According to the Estonian National Audit Office, the assessments forwarded to ministries show that the state uses EuropeanUnion support also for financing activities necessary for the long term and the state should prepare for the situation where EU support will decrease in the new budgetary period.
National Audit Office: Future decline in EU support needs attention now
On Wednesday the audit office published eight audits, which focus on the role of European Union support in the various areas of the functioning of the state of Estonia, and a report that summarizes them all. The annual report of the National Audit Office submitted to the Riigikogu in early November highlighted that the state should prepare for the situation where EU support will decrease in the new budgetary period – according to the Ministry of Finance by about 40 percent or 1.5 billion euros without considering the impact of Brexit - writes err.ee.

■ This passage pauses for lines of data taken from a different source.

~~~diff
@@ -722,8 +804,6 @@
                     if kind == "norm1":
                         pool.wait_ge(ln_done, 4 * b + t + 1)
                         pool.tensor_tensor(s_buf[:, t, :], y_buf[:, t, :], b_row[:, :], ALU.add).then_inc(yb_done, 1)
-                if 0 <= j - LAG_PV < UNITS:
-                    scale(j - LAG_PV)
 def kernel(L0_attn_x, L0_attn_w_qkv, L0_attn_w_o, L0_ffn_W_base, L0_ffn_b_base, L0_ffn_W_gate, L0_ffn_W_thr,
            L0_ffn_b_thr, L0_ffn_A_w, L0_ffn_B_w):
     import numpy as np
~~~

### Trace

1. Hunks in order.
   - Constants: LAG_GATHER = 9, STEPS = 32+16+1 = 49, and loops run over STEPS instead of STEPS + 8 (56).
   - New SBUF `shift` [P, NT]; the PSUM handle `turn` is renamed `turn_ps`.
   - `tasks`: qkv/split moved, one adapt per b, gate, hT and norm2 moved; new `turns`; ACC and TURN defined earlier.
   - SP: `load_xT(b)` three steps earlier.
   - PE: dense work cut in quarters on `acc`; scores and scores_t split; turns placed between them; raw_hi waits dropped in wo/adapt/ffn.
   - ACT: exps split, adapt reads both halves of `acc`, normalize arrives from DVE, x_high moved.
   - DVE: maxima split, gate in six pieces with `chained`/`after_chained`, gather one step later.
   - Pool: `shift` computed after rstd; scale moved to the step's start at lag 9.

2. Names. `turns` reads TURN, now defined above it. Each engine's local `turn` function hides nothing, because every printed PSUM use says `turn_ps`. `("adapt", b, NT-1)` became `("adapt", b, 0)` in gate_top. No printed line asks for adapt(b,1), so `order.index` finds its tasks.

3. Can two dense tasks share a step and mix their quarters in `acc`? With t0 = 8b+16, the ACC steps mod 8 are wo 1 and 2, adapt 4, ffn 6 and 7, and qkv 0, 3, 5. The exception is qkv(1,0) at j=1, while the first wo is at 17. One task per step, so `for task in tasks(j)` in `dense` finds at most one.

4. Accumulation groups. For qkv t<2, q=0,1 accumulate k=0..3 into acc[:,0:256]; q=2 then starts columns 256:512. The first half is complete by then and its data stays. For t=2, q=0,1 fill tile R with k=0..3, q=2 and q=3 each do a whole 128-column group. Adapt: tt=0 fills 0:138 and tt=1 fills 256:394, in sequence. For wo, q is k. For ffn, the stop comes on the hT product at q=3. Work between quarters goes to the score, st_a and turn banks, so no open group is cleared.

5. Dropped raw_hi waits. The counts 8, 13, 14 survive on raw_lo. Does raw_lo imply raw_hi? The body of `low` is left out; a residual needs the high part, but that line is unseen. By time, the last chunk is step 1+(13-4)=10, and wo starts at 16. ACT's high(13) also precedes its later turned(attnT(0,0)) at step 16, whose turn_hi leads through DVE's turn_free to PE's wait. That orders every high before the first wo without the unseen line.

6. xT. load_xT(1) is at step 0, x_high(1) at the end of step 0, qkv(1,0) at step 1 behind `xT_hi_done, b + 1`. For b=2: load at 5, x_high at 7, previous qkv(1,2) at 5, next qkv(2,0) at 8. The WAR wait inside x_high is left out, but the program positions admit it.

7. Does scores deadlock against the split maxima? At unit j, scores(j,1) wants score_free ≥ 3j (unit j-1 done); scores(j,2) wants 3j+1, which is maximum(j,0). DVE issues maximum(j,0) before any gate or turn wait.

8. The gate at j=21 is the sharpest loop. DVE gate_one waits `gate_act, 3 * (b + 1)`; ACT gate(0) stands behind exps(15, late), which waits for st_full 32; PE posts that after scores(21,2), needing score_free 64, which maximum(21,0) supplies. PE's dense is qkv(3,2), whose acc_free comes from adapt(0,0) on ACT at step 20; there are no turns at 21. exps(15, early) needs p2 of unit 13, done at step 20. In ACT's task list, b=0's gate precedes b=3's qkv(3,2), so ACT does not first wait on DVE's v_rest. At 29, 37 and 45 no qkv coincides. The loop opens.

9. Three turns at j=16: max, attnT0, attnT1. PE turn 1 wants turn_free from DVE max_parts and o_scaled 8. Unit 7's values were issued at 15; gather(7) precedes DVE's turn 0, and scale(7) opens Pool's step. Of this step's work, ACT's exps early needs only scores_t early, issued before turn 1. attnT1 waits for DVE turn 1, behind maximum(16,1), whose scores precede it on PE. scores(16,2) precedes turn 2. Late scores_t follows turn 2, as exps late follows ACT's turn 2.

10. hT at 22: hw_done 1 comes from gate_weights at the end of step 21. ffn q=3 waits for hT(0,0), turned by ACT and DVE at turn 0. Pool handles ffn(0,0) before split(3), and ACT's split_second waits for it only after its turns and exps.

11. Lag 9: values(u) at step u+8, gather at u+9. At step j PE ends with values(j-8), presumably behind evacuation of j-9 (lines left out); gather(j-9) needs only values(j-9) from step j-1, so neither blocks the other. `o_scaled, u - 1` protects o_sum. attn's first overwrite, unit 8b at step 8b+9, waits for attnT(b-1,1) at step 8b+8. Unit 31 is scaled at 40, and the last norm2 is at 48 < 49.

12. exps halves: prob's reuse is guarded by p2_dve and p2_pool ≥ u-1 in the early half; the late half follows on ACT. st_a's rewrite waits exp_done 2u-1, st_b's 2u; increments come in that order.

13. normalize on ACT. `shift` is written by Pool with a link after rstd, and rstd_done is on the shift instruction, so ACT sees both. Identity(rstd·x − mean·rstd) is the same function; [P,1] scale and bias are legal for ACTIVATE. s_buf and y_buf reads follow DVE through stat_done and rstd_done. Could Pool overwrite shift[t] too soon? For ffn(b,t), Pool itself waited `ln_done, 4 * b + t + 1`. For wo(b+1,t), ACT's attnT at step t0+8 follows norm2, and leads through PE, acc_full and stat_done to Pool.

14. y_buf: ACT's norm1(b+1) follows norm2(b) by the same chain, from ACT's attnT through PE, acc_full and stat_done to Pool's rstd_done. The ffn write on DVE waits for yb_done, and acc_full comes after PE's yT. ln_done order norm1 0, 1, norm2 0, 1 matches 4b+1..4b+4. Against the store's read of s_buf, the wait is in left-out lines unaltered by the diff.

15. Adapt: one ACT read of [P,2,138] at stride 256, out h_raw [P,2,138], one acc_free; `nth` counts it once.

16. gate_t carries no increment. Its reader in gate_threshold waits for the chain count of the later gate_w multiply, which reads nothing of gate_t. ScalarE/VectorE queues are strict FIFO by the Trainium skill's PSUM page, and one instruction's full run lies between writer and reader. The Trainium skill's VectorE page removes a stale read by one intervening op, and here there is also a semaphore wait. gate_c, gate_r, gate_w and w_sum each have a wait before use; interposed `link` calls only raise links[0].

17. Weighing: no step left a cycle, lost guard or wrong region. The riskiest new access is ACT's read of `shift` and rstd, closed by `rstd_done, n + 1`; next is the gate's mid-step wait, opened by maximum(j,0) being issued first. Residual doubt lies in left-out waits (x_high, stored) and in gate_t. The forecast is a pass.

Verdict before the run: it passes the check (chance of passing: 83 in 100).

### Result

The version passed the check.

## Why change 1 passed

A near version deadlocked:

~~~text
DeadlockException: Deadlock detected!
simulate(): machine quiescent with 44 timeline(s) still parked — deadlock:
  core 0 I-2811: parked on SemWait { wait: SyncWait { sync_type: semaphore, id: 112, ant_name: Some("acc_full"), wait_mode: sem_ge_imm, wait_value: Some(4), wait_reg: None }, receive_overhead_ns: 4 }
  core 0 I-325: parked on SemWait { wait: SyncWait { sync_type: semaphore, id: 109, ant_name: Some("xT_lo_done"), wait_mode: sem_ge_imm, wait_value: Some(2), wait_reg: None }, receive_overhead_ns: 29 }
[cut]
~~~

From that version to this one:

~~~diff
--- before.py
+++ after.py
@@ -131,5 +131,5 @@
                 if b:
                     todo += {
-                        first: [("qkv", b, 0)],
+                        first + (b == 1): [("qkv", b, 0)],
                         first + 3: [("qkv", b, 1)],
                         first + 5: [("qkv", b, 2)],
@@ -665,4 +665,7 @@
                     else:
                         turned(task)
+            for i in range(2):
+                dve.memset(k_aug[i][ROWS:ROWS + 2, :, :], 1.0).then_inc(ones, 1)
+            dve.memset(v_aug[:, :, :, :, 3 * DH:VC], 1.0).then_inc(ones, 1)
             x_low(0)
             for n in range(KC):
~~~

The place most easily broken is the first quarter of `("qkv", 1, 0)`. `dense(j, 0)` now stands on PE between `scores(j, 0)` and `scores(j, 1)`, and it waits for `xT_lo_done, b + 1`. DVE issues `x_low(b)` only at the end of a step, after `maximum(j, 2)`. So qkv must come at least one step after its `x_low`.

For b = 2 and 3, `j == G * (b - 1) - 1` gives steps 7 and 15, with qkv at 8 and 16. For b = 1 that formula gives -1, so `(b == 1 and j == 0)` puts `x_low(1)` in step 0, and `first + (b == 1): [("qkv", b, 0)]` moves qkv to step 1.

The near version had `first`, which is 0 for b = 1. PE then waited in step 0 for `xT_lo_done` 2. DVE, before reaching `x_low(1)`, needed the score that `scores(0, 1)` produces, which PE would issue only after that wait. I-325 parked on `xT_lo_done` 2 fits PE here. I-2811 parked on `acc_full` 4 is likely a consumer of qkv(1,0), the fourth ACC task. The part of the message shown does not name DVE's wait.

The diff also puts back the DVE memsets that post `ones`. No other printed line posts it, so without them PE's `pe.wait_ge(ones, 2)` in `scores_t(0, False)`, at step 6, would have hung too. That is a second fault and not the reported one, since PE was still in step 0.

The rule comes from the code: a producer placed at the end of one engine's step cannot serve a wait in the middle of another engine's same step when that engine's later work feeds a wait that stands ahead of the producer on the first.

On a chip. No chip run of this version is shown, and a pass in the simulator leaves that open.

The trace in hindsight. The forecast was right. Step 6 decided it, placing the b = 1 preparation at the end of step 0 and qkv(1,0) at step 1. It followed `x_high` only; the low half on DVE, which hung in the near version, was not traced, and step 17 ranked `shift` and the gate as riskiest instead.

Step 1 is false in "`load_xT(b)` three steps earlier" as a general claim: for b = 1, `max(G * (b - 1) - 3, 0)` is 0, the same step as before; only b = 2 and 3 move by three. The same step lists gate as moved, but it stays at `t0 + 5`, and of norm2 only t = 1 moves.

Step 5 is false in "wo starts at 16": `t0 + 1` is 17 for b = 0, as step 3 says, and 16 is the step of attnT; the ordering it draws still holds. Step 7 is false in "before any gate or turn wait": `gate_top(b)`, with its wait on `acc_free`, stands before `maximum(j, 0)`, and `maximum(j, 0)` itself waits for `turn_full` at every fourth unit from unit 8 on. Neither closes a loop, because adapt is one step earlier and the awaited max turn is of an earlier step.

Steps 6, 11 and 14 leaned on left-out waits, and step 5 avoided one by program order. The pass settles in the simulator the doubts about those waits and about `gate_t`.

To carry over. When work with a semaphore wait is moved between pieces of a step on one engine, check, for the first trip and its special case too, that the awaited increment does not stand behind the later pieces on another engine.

According to the ministries, 90 percent of the activities currently funded with EU support will remain necessary after 2020 as well. The state has functions and activities that have partly been funded with EU support instead of using the state's own revenue. A good example is the development of the road network, which will be financed with EU support to the extent of around 36 percent from 2014 to 2020. The implementation of the capacity for work reform has also mainly been funded with EU support and it is also used to finance the provision of several labor market services. Approximately 85 to 90 percent of the funds used to support entrepreneurship and regional development also come from EU funds, it is written in the general audit report.
The ministries hope that the necessary activities will be financed from the state's other revenue after the decrease in EU support. The activities that in the opinion of the ministries will remain necessary in the future are financed with EU support in the amount of 3 billion euros in the current period.
According to the ministries, a significant decrease in the funding of the activities financed from EU support that will remain necessary in the future would concern many functions and goals of the state.
The Ministry of Finance does not consider necessary drawing up a separate strategy for preparing for the decline in EU support because according to the ministry all such issues would be solved in the budget.
The National Audit Office finds that the Ministry of Finance should provide a detailed explanation, schedule and action plan in the state's budgetary strategy for 2019-2022, which would show how the state is preparing for the probable decrease in European Union support and which processes are used. The state's needs, possibilities and cost alternatives in the case of decreasing foreign support must be analyzed and treated in a comprehensive and understandable manner. The Riigikogu should also be included in the planning of the next budgetary period of the European Union in order to set more broad-based priorities.
Estonia has received billions of euros worth of non-refundable foreign aid since its independence was restored. During the 2014-2020 budgetary period the European Union is supporting Estonia from its structural and investment funds to the value of 4.4 billion euros. Approximately 3.5 billion euros of this amount is earmarked for the development of education, enterprise, transport, the information society and the environment as cohesion policy support and around 900 million euros for agriculture and fishery. The overview prepared by the National Audit Office does not touch on agriculture and fishery, since support for these fields is determined on a separate basis that is not linked to the country's GDP or GNI indicators.
In the last 10 years, approximately one half of the public sector investments and about 11 percent of the state budget expenditure of Estonia have been covered from foreign aid, mostly the support of the European Union.
Estonia will probably have significantly less support funding at its disposal in the budgetary period of the European Union that starts in 2021. The amount of money to be allocated to Estonia is not known yet, but even if the impact of the United Kingdom's withdrawal from the European Union is not taken into account, support funds will decrease by up to 40 percent or around 1.5 billion euros compared to the current budgetary period according to the initial estimates of the Ministry of Finance.